That’s hard to tell.  We’ve all been waiting . . . and waiting . .  . and waiting . . . for long-promised draft FDA guidance on regulating LDT’s, “laboratory developed tests.”  These include, but are not limited to, genetic tests and have been expected to include considerations of clinical validity. Rumor has it that the FDA thought they were done in mid-2012.  “After the election,” the word was.  Well, we all thought that meant the 2012 election, but that guidance is still stuck somewhere in the Administration.  FDA had promised a risk-based regulatory scheme, but we don’t know what it is.  We do know from its letter that it is worried that 23andMe’s tests have not been validated yet, neither analytically (do they accurately detect the single nucleotide polymorphisms (SNPs) they say they detect) nor  clinically (do those SNPs mean what 23andMe says they mean?  Presumably any long-term FDA strategy for dealing with LDTs, including LDT genetic tests will focus on analytical and clinical validation. (Hint – the clinical validation will generally be a lot tougher than the analytic validation. See the GAO report on terrible inconsistencies in clinical interpretation of the same SNPs by the DTC genomic testing industry, available for download here.) [Italicized portions of this paragraph revised.]

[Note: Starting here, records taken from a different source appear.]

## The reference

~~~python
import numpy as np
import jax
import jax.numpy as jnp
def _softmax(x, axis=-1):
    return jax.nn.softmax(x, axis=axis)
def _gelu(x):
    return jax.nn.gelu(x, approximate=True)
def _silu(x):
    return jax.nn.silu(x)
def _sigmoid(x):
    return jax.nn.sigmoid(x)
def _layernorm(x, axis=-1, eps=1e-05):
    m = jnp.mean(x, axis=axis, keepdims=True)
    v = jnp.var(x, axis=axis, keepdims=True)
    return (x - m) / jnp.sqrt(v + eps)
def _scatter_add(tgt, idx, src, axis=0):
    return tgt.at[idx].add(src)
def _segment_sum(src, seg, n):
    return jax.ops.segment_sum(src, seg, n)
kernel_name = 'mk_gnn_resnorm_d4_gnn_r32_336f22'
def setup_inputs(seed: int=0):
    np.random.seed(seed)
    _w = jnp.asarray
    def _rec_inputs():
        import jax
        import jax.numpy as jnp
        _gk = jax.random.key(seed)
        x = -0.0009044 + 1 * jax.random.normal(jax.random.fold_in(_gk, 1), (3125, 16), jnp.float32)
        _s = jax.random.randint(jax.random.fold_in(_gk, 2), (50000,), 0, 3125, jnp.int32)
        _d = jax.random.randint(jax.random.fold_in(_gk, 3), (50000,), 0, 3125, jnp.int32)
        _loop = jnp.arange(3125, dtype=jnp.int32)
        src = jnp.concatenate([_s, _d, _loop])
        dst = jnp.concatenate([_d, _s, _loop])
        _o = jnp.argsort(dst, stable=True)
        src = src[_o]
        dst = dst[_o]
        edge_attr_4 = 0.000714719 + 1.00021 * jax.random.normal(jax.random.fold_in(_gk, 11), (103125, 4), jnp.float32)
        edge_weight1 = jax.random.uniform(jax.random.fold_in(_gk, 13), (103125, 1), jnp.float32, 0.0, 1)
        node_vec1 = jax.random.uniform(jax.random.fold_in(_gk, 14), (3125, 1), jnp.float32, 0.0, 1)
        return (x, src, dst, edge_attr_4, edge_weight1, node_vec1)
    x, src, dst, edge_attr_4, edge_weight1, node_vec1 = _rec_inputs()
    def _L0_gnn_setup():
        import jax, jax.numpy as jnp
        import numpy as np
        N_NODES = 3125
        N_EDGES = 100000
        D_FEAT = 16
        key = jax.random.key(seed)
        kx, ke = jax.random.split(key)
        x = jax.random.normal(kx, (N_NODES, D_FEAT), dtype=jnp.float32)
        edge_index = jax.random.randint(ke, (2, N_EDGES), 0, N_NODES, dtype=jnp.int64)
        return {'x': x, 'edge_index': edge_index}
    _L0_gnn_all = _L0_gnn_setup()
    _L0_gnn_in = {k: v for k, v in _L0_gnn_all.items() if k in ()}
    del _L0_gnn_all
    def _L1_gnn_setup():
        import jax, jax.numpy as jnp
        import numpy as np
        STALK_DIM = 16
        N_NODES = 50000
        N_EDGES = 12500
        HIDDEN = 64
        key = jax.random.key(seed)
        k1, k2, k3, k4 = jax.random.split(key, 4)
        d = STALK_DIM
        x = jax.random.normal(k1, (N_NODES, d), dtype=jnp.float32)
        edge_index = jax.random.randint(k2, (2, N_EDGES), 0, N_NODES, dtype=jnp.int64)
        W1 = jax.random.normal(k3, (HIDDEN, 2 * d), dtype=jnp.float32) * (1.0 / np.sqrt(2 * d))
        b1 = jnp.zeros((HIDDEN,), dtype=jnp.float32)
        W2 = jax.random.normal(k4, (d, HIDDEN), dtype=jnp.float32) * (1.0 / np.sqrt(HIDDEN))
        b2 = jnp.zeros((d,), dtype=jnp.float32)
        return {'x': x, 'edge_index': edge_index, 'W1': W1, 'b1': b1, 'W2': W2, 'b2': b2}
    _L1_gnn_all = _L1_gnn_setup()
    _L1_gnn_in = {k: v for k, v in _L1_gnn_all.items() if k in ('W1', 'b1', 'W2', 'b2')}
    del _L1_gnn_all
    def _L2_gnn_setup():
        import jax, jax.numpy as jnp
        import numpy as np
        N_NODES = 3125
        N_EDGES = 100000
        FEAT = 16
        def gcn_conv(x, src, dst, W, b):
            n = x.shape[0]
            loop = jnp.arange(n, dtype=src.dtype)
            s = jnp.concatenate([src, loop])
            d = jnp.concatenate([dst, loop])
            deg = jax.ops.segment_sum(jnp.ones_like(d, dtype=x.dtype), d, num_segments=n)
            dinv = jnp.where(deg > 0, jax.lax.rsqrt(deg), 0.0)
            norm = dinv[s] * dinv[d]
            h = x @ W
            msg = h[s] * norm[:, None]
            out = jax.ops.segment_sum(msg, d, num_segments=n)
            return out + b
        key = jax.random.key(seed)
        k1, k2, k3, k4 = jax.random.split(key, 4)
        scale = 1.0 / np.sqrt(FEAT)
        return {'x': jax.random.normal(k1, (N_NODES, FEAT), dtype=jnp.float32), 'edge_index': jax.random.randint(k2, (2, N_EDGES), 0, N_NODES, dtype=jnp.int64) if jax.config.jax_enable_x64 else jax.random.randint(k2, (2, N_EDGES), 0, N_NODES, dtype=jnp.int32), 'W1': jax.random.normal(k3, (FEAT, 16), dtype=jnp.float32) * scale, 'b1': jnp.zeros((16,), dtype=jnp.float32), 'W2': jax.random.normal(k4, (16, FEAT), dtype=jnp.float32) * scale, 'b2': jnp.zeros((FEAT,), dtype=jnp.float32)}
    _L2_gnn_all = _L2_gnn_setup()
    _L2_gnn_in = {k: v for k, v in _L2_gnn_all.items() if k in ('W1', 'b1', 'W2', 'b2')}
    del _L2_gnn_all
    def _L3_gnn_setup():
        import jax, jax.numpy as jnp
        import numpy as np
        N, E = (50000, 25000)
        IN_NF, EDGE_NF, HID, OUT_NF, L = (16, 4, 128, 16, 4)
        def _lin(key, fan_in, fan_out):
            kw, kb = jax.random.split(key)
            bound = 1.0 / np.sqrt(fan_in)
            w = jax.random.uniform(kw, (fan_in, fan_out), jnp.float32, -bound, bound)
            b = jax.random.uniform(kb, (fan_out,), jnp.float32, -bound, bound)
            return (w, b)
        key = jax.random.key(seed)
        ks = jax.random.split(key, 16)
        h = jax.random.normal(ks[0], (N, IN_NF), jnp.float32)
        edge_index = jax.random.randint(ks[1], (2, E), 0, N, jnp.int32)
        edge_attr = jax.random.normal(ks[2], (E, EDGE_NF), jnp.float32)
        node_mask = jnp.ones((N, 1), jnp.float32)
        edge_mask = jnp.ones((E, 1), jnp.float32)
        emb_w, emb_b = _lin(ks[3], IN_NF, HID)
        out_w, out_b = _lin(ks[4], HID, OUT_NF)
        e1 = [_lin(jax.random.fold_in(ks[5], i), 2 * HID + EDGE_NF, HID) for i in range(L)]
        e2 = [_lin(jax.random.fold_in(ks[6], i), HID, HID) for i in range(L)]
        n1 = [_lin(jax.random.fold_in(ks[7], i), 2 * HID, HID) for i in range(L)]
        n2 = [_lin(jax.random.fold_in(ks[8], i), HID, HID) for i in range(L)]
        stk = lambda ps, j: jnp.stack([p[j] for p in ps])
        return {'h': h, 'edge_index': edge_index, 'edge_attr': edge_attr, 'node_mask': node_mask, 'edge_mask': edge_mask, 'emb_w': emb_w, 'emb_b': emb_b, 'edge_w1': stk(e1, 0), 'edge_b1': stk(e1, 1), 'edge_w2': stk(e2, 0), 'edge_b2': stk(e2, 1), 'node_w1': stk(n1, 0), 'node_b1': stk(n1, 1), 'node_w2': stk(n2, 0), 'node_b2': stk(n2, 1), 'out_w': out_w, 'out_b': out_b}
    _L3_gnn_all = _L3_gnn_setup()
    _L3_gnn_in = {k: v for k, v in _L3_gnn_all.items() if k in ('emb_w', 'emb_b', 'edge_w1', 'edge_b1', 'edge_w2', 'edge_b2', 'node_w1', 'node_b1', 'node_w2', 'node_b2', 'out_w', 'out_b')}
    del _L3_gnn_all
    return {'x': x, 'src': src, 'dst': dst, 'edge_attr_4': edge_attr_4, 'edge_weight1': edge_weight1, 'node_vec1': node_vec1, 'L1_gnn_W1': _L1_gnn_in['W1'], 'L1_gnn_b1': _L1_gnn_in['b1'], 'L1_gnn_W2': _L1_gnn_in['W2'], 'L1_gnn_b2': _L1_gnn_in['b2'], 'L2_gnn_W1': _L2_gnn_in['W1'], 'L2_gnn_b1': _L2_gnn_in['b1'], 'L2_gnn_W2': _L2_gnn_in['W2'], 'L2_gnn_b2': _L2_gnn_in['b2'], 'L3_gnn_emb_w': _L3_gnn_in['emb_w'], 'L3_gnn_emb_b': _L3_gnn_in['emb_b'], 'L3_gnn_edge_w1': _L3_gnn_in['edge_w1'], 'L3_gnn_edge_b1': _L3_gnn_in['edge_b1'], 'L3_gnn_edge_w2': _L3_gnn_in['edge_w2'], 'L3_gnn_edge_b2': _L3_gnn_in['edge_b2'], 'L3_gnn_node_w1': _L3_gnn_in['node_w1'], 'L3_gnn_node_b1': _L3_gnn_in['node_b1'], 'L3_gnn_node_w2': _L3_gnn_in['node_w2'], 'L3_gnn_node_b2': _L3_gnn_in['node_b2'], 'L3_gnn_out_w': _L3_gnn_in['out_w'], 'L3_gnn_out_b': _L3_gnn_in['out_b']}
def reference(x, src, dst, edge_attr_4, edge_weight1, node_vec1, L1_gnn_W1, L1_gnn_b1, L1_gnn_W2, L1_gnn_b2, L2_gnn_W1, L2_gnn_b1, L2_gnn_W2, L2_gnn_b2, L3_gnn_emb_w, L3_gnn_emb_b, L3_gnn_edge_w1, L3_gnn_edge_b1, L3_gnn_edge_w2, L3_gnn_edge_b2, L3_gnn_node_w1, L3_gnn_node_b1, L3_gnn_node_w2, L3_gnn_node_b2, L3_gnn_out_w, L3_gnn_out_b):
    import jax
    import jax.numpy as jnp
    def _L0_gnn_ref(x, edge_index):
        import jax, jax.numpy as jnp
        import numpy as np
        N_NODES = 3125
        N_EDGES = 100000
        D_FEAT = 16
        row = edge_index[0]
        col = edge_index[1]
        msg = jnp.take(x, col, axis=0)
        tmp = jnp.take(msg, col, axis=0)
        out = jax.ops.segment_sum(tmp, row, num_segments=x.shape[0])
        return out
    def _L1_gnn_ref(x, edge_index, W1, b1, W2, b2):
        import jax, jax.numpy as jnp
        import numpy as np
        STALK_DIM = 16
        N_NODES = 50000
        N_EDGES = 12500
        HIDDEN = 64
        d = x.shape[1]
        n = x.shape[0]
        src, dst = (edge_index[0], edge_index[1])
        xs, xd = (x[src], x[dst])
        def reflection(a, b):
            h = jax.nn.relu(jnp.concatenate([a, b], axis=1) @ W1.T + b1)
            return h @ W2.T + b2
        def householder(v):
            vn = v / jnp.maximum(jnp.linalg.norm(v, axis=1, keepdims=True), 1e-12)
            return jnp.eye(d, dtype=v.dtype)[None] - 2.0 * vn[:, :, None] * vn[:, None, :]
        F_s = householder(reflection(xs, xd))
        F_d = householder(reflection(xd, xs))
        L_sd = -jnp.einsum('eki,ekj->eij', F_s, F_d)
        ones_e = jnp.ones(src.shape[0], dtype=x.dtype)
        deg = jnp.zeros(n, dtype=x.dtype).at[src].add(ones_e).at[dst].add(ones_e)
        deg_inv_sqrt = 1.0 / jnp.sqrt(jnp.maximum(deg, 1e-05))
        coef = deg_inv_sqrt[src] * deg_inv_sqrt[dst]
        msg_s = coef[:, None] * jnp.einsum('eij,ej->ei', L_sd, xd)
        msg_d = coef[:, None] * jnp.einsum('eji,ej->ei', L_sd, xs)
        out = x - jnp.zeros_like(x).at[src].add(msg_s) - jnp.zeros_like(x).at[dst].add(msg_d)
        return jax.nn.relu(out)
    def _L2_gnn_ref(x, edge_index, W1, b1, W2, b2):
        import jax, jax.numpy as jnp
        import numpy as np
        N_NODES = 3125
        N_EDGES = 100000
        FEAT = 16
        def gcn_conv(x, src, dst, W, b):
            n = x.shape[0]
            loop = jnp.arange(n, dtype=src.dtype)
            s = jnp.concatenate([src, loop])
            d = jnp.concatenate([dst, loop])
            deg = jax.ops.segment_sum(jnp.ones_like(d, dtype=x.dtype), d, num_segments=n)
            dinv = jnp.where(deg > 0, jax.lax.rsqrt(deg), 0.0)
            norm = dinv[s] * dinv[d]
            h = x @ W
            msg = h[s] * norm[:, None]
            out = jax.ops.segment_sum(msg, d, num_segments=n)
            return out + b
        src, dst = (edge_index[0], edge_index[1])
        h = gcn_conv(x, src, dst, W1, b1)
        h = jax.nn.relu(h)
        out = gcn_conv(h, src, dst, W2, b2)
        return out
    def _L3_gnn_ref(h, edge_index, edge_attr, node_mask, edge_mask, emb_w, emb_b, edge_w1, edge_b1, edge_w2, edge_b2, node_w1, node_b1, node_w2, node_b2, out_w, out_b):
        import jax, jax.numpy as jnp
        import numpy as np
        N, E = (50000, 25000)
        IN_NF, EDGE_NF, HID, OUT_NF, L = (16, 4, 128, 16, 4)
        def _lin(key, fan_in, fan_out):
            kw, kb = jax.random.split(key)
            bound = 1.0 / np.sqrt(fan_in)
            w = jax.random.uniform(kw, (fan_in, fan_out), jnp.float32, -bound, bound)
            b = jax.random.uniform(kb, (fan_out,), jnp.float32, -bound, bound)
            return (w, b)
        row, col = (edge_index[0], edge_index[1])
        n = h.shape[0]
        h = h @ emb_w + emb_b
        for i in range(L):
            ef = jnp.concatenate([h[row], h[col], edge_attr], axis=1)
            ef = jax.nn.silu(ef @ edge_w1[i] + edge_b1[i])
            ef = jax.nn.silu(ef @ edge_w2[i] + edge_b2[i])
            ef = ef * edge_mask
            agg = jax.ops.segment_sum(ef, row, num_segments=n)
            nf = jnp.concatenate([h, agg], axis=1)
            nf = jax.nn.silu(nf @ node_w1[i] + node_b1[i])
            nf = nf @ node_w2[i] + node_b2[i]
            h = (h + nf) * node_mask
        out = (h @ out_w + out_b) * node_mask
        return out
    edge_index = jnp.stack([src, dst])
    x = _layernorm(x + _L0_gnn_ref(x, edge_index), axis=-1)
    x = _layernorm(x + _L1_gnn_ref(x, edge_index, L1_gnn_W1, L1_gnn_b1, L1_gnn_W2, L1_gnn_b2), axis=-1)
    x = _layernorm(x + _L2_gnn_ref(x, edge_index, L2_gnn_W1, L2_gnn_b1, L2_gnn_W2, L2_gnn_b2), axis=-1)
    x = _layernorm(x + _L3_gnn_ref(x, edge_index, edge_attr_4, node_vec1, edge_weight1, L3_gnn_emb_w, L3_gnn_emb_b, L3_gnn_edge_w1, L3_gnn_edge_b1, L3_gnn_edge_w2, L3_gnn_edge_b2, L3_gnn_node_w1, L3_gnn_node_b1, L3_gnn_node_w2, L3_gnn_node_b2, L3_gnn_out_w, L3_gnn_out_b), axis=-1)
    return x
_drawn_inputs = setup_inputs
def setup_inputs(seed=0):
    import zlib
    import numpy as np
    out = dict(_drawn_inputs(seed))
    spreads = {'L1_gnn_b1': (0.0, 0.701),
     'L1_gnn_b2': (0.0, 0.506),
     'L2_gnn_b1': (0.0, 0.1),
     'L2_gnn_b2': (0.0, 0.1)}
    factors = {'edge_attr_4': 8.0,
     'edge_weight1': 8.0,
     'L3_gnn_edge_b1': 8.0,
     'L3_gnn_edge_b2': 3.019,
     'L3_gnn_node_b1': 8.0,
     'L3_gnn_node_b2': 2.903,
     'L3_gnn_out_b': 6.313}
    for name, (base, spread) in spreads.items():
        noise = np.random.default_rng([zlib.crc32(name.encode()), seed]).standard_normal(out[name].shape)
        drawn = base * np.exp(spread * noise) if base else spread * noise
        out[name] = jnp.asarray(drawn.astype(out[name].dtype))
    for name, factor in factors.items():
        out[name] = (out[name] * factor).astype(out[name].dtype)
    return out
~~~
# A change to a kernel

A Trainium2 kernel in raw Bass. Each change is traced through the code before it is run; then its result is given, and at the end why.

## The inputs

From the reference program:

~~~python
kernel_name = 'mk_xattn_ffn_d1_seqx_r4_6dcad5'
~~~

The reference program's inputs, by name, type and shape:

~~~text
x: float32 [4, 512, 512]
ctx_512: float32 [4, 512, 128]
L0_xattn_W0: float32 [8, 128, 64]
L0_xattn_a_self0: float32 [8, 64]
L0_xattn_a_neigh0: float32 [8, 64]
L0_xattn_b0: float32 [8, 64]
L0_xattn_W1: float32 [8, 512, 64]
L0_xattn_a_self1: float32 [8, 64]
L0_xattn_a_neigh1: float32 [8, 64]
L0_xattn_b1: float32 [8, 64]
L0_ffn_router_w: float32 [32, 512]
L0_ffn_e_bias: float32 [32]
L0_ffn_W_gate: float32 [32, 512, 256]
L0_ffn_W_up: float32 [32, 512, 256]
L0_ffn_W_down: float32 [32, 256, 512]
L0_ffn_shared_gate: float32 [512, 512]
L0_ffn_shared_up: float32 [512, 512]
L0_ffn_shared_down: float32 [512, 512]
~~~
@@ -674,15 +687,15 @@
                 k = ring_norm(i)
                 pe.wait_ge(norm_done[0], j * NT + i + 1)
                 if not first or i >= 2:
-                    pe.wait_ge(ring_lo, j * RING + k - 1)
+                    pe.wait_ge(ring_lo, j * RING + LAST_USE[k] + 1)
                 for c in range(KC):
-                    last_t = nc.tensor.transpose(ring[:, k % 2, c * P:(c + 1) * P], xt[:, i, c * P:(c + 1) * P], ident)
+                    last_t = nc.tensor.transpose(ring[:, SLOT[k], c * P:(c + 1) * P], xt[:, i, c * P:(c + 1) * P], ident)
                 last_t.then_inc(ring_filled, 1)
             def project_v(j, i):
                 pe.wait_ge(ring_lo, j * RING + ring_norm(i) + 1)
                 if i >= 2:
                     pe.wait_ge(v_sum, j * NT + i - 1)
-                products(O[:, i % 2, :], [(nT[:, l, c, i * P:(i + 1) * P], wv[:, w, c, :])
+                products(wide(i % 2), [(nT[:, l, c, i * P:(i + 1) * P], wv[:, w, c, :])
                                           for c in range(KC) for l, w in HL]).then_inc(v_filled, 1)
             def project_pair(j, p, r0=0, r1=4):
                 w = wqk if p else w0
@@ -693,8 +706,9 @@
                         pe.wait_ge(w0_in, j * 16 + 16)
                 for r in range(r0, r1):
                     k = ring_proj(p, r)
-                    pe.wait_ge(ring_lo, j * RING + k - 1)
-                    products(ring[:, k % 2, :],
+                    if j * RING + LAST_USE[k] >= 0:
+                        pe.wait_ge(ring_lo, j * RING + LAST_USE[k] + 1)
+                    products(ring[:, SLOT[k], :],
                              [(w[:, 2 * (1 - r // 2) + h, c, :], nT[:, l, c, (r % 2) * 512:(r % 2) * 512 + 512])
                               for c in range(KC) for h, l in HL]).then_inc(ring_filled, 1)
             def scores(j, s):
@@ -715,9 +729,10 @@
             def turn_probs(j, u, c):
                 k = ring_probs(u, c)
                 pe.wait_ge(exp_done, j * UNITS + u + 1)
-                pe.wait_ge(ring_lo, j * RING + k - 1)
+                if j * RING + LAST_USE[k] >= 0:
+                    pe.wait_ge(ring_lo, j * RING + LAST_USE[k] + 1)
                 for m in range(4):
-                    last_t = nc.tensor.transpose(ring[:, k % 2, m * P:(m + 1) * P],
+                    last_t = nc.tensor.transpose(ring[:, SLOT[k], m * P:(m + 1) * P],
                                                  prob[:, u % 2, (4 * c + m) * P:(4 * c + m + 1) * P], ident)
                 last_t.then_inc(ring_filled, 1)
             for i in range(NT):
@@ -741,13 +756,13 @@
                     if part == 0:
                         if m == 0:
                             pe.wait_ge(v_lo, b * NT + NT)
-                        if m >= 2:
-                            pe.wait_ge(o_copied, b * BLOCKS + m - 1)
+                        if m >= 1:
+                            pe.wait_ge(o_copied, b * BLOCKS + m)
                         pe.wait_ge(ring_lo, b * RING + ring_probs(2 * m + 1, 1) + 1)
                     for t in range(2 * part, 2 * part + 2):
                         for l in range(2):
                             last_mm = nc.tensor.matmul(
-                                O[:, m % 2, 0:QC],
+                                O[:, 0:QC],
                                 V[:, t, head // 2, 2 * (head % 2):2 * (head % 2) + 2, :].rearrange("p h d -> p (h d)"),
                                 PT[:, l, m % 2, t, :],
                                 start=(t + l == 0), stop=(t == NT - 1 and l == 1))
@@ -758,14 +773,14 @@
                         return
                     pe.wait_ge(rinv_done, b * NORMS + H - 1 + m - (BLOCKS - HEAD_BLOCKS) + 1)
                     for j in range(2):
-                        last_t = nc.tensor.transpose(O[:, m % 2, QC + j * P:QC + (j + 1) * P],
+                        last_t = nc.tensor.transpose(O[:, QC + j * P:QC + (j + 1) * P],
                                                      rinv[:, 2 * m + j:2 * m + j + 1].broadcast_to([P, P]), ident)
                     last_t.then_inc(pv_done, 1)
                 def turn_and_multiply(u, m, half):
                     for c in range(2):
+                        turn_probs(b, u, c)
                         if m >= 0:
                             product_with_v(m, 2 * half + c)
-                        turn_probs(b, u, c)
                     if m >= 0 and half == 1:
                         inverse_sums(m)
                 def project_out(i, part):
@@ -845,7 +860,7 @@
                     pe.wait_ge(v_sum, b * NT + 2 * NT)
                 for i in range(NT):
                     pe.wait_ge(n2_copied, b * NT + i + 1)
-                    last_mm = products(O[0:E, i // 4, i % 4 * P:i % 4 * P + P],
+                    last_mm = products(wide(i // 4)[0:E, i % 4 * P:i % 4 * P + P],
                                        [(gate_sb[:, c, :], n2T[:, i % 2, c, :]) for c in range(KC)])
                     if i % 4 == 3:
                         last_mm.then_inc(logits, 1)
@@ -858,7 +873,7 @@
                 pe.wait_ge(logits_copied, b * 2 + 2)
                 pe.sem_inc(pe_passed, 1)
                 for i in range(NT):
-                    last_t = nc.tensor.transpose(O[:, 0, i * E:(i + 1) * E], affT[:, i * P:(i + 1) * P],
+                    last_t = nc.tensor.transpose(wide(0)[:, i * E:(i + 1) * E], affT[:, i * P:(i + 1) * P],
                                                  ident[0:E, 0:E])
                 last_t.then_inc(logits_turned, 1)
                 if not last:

Does this letter tell us anything about the FDA’s position on the DTC part of testing? That’s not really clear. The letter mentions the fear that direct-to-consumer patients may self-manage in harmful ways, but it isn’t clear how much turns on that.  It is the case that, at least under current FDA practice, this would not be an issue if 23andMe were not a DTC company.  The FDA has not regulated so-called “laboratory developed tests” (LDTs), performed from (sort of) scratch by clinical laboratories.  23andMe has a clinical laboratory, but the saliva is not being collected by a doctor, with her own equipment, in her office, but by a tube 23andMe sends out – a “kit” in FDA parlance. FDA regulates diagnostic tests when sold as kits – to consumers, to doctors, or to clinical labs – but not when done directly by the labs based on samples collected by others and sent to them.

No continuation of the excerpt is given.